Ray Tomlinson, a computer scientist working at an engineering firm in Cambridge, Massachusettes, wrote a programme in 1972, that would enable message to travel from one computer to another as e-mail. He hardly imagined that the programme would take off on an unexpected and unprecedented trajectory to fame worldwide.
When computers were connected, the system required an address to e-mail. That is what Tomlinson did: he picked up @ symbol to separate the name of the user from the name of the machine the user is on. By 1974, there were hundreds of military users of the ARPANET sending e-mails. Soon, three-quarters of all traffic on the ARPANET was e-mail. The contents included gossip and anti-Nixon appeals.

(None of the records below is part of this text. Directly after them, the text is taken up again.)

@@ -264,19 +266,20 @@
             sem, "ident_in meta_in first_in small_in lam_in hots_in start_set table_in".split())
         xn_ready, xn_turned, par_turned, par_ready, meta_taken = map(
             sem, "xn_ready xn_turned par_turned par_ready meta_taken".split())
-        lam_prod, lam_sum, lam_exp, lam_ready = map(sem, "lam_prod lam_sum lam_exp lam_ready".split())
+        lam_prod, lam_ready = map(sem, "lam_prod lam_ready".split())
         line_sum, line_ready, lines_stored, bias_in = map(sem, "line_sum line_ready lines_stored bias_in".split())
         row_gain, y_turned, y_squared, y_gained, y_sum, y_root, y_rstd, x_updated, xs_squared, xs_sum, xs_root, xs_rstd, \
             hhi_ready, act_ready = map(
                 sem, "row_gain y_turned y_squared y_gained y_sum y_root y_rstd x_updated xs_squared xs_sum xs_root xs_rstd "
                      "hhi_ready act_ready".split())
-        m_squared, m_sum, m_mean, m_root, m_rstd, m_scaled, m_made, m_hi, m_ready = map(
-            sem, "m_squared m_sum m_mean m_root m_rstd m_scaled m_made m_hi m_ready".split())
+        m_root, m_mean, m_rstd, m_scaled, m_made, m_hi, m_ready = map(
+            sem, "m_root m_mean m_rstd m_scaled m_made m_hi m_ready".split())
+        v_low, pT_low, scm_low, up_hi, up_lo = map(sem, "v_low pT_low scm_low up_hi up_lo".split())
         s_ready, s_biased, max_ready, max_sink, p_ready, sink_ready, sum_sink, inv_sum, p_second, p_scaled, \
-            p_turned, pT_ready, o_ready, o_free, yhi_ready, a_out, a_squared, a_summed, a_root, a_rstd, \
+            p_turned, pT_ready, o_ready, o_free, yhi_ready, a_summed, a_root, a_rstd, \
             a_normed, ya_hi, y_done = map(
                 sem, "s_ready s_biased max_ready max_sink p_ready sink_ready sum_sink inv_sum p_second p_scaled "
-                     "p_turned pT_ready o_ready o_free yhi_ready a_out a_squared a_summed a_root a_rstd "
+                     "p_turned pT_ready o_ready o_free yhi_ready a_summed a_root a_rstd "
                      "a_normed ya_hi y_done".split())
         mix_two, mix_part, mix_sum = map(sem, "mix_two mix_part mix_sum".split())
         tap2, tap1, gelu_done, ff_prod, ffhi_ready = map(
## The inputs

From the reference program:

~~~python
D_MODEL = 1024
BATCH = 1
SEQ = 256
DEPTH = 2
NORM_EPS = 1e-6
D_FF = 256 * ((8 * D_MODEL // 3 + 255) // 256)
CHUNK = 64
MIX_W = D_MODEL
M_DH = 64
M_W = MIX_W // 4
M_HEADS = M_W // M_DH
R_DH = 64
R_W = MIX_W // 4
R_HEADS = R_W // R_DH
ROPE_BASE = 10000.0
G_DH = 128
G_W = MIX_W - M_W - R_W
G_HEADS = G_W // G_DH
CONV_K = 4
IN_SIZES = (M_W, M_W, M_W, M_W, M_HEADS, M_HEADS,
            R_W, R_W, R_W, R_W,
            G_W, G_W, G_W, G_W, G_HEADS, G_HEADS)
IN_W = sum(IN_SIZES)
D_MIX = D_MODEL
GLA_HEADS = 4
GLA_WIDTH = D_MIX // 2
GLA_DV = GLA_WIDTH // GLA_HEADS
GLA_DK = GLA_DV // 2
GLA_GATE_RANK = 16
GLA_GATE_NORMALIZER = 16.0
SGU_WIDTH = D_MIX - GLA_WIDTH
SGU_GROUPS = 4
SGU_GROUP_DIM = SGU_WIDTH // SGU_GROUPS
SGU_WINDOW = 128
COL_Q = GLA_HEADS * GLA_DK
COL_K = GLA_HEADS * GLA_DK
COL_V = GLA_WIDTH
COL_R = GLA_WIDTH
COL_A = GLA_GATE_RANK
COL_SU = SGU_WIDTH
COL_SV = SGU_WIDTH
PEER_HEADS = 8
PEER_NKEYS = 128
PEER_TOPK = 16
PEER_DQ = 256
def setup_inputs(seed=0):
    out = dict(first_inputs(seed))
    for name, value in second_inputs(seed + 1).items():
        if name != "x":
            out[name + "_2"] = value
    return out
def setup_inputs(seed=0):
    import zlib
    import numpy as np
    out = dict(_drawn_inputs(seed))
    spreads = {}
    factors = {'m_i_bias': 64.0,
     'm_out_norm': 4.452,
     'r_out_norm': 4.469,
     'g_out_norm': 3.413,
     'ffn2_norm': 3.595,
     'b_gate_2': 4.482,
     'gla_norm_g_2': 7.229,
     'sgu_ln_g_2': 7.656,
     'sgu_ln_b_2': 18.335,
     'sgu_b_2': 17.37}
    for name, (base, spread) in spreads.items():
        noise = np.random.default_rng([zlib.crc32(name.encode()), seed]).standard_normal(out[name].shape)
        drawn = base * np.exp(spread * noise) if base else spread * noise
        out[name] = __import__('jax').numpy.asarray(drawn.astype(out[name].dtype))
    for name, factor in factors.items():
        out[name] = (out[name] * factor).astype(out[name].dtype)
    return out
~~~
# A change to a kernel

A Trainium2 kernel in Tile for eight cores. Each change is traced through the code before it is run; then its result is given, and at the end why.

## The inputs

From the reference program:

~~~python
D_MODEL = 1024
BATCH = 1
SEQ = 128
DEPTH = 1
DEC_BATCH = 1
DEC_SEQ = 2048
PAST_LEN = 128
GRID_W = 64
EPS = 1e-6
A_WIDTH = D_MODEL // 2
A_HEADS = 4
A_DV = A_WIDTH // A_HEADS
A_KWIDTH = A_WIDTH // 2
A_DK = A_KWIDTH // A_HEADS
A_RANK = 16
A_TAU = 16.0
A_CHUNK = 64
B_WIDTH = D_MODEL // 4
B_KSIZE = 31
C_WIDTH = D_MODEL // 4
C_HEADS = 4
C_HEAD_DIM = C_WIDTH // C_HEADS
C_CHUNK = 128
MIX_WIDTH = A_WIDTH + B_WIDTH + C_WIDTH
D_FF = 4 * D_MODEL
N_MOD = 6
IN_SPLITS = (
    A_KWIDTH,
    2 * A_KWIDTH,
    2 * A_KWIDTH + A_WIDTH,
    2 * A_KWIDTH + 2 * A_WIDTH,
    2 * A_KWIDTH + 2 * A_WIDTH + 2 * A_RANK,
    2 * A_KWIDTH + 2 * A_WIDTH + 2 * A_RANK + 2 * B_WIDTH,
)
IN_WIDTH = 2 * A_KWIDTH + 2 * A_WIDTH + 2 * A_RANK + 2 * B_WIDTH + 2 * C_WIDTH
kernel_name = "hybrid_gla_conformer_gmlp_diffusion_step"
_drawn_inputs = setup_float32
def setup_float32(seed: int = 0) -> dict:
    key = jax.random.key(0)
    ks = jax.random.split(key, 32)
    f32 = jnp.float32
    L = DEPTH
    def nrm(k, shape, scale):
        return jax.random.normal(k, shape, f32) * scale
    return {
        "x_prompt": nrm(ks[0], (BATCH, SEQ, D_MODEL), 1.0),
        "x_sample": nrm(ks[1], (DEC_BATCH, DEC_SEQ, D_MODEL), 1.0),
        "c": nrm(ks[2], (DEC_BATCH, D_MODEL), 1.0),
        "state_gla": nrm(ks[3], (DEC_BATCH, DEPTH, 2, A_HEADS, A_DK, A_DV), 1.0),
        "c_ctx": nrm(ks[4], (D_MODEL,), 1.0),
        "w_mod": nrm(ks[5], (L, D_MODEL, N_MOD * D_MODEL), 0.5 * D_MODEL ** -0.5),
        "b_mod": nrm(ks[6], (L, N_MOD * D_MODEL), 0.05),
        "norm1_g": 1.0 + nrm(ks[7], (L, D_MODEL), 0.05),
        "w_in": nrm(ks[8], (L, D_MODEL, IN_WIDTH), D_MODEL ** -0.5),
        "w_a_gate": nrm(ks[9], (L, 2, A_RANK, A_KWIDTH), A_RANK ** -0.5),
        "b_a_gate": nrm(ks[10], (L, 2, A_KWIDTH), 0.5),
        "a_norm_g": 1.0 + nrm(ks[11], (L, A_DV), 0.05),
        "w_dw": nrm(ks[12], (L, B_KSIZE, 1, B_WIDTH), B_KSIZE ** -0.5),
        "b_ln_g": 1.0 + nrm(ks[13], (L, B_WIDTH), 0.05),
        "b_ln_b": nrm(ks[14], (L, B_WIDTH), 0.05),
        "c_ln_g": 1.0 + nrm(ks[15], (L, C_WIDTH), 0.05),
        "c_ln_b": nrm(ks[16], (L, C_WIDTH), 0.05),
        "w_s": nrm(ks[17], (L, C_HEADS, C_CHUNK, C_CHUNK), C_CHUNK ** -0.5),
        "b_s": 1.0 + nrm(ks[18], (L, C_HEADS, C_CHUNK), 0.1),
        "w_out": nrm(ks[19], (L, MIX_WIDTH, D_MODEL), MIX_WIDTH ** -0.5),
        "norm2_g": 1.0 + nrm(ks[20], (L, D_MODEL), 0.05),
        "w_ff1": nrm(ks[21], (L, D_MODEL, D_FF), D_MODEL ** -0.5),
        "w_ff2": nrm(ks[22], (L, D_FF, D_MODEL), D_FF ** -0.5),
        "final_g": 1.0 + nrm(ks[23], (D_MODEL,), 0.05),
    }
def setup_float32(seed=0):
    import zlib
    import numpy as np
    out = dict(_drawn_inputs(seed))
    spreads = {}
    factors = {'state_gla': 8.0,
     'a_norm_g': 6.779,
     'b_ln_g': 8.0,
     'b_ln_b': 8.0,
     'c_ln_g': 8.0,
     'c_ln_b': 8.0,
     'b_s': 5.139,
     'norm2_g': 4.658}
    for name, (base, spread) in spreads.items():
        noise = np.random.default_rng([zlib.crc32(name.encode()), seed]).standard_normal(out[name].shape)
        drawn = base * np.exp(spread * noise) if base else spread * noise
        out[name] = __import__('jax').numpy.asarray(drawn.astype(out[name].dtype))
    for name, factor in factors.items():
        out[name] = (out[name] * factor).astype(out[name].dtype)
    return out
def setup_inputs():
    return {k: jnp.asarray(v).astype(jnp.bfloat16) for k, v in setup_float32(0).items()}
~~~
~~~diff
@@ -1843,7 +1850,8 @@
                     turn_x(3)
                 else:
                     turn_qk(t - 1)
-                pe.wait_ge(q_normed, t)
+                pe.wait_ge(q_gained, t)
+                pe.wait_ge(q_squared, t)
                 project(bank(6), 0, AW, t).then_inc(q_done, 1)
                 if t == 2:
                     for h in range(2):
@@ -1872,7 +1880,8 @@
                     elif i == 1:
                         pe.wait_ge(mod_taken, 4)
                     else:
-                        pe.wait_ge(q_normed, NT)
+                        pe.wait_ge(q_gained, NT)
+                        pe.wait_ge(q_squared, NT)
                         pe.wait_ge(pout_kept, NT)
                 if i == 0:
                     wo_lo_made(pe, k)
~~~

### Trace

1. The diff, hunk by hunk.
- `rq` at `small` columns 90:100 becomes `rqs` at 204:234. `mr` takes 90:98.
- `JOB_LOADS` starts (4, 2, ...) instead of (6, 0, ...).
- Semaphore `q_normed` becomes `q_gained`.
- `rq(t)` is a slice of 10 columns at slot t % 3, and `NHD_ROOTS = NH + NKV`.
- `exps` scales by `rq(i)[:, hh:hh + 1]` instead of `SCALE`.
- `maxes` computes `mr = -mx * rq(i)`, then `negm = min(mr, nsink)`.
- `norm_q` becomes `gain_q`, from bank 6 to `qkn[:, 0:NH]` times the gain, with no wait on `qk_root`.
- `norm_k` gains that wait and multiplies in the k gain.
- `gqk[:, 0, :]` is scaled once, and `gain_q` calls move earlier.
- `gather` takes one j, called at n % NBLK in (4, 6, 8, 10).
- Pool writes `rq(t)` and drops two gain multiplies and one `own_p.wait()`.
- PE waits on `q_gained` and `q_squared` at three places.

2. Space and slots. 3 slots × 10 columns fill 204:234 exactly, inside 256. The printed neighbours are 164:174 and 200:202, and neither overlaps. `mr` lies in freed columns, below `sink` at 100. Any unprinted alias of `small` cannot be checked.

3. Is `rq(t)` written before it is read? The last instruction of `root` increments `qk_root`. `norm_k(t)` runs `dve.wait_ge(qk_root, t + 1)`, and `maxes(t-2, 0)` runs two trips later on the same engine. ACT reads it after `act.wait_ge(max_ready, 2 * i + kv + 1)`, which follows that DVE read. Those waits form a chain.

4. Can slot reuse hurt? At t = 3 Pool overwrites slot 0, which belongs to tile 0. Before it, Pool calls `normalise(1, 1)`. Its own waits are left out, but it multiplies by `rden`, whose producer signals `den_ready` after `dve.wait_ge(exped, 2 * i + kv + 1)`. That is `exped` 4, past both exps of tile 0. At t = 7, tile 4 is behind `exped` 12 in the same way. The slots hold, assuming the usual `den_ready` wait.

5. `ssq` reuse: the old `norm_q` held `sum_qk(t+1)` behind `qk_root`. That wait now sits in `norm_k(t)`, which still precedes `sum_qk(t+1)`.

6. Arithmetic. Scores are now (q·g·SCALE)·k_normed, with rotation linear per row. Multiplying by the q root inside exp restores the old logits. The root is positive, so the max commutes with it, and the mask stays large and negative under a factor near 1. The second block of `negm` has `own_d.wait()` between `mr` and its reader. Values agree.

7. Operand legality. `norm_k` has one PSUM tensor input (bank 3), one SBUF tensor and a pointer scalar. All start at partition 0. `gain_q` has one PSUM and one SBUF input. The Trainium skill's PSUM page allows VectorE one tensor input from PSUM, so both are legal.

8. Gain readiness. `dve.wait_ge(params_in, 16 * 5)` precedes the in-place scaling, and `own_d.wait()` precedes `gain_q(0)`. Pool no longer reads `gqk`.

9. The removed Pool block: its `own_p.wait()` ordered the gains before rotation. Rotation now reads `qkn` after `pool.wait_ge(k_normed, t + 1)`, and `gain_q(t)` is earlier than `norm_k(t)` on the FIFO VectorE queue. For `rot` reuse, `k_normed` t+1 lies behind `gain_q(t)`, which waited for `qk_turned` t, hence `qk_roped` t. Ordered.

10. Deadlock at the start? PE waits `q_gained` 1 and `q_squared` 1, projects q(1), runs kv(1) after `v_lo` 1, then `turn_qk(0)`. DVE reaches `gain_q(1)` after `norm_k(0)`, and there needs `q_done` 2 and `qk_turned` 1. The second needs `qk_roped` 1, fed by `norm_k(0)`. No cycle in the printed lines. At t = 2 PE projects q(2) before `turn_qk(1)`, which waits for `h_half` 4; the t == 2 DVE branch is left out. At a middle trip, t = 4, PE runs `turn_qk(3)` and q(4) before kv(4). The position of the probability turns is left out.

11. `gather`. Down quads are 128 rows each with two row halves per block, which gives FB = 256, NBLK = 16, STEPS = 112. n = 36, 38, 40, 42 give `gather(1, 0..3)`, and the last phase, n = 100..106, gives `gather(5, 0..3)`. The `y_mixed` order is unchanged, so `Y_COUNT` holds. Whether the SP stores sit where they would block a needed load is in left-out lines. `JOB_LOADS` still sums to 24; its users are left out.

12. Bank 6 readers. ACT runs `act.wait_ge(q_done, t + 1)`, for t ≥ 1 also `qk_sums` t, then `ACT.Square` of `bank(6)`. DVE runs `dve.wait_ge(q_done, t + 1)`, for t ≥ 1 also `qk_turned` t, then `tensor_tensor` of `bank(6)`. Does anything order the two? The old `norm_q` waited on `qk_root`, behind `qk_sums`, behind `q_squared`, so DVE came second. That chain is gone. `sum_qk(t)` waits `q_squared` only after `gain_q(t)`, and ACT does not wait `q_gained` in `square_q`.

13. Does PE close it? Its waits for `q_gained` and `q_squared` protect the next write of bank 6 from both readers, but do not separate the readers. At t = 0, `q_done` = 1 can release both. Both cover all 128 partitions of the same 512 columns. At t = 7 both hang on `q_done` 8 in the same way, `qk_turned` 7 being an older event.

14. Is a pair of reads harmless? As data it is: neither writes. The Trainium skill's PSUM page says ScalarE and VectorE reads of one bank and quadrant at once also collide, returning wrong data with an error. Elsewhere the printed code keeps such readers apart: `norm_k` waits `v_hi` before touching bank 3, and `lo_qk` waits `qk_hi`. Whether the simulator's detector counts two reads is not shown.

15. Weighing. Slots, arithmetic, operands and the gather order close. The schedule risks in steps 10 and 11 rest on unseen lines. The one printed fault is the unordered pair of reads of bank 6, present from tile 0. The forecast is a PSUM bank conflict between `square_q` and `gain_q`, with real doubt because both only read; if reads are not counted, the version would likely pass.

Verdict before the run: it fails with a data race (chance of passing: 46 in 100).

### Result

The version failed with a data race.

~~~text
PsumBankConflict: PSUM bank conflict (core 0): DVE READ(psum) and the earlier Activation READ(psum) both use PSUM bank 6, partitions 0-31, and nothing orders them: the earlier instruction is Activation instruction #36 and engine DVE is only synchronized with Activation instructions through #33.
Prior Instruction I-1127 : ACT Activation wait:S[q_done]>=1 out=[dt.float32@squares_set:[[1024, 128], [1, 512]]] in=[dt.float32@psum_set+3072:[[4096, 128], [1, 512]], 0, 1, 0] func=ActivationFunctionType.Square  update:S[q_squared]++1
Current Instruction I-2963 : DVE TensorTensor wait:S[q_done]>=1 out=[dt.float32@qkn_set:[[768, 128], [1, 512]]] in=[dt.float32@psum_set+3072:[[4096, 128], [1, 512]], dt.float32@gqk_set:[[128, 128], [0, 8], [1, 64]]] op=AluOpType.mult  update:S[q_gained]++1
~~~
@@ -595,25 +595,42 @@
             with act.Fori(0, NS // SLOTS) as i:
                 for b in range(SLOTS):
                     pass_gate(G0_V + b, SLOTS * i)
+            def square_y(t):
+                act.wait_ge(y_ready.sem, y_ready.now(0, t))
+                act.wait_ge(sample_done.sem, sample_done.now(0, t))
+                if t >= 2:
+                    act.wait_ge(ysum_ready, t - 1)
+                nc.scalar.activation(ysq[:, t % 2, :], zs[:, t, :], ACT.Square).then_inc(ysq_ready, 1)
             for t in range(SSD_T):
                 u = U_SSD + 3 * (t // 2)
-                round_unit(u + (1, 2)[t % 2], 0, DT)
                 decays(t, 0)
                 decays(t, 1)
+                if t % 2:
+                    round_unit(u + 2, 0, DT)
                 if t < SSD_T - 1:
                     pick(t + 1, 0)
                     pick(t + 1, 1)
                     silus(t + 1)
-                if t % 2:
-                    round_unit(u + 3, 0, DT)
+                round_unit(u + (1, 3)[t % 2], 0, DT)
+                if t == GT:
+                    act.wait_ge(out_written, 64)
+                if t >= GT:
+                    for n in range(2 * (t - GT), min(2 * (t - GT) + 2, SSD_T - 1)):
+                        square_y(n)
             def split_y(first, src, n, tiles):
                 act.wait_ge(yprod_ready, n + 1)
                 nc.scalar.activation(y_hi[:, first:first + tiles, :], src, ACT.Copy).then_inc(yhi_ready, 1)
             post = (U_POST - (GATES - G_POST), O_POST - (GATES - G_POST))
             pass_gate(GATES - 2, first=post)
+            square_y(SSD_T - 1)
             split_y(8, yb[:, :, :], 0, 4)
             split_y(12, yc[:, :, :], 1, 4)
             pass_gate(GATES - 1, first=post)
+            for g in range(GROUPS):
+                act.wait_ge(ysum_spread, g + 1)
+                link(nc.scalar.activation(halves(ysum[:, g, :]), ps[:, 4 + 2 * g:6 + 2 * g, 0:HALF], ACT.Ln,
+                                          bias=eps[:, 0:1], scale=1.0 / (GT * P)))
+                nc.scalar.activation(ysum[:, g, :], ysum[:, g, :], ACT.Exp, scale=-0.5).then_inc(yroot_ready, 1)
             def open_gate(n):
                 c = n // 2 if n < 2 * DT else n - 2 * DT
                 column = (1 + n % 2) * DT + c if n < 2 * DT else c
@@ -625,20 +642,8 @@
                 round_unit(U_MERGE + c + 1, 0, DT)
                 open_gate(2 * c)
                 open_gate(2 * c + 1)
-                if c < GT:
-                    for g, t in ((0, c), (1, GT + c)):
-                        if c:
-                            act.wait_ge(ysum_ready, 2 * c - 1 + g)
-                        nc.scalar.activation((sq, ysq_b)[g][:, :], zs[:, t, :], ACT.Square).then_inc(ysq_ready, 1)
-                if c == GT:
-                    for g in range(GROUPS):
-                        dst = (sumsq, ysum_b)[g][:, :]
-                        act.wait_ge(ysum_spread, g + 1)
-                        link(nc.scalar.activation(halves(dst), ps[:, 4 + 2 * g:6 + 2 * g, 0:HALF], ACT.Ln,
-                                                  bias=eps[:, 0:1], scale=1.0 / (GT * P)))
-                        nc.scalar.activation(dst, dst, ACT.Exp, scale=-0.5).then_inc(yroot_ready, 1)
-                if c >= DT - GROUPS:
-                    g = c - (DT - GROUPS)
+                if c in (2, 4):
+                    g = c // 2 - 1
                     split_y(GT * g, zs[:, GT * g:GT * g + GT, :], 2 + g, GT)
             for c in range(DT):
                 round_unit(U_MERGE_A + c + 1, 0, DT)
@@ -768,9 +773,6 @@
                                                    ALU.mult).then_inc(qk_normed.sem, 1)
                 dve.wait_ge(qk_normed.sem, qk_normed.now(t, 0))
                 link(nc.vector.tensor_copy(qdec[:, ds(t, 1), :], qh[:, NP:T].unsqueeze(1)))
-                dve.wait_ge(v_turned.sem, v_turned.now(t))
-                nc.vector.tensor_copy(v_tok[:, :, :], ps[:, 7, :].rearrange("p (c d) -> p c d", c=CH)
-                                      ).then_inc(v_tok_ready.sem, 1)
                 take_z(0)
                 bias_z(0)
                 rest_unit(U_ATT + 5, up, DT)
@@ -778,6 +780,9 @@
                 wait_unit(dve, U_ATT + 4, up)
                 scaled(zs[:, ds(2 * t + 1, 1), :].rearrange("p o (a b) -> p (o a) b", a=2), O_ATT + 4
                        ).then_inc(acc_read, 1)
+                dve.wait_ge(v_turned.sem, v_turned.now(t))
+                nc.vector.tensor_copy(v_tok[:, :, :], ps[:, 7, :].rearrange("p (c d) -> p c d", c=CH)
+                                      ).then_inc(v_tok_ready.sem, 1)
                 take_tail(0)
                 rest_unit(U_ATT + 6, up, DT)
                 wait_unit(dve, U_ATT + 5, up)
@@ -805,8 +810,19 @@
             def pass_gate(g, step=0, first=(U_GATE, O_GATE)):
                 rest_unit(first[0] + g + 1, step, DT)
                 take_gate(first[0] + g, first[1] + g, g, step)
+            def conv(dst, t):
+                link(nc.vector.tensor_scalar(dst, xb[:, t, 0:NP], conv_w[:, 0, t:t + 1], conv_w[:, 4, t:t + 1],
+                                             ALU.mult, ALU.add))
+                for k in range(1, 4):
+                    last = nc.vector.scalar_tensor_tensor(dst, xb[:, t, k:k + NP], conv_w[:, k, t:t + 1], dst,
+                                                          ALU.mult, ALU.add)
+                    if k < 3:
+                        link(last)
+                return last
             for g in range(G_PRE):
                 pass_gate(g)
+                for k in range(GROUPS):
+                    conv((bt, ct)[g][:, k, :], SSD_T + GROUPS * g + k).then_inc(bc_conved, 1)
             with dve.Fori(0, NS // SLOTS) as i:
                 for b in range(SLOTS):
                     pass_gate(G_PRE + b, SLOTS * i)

Lawrence Roberts of the ARPANET produced a filing system and a delete function as his boss complained of too many e-mails. The answer facility and the cc and bcc features were added. With the advent of the Web, Internet-based e-mail became routine. Today, 600 million people use e-mail. One can even say that e-mail took us from the ARPANET to the Internet. With the emergence of the Web, e-mail was made available in friendly interfaces such as Yahoo! and Hotmail.
Like all information sent over the Internet, e-mail is sent as a stream of packets using the internet’s TCP/IP. Each packet has an Internet address, actually a series of numbers (for e.g., 18.104.22.168), which is sent to a Simple Mail Transfer protocol server on different routes. When all the packets are received, they are reassembled and sent to the recipients through a mail server called Post Office Protocol 3 server.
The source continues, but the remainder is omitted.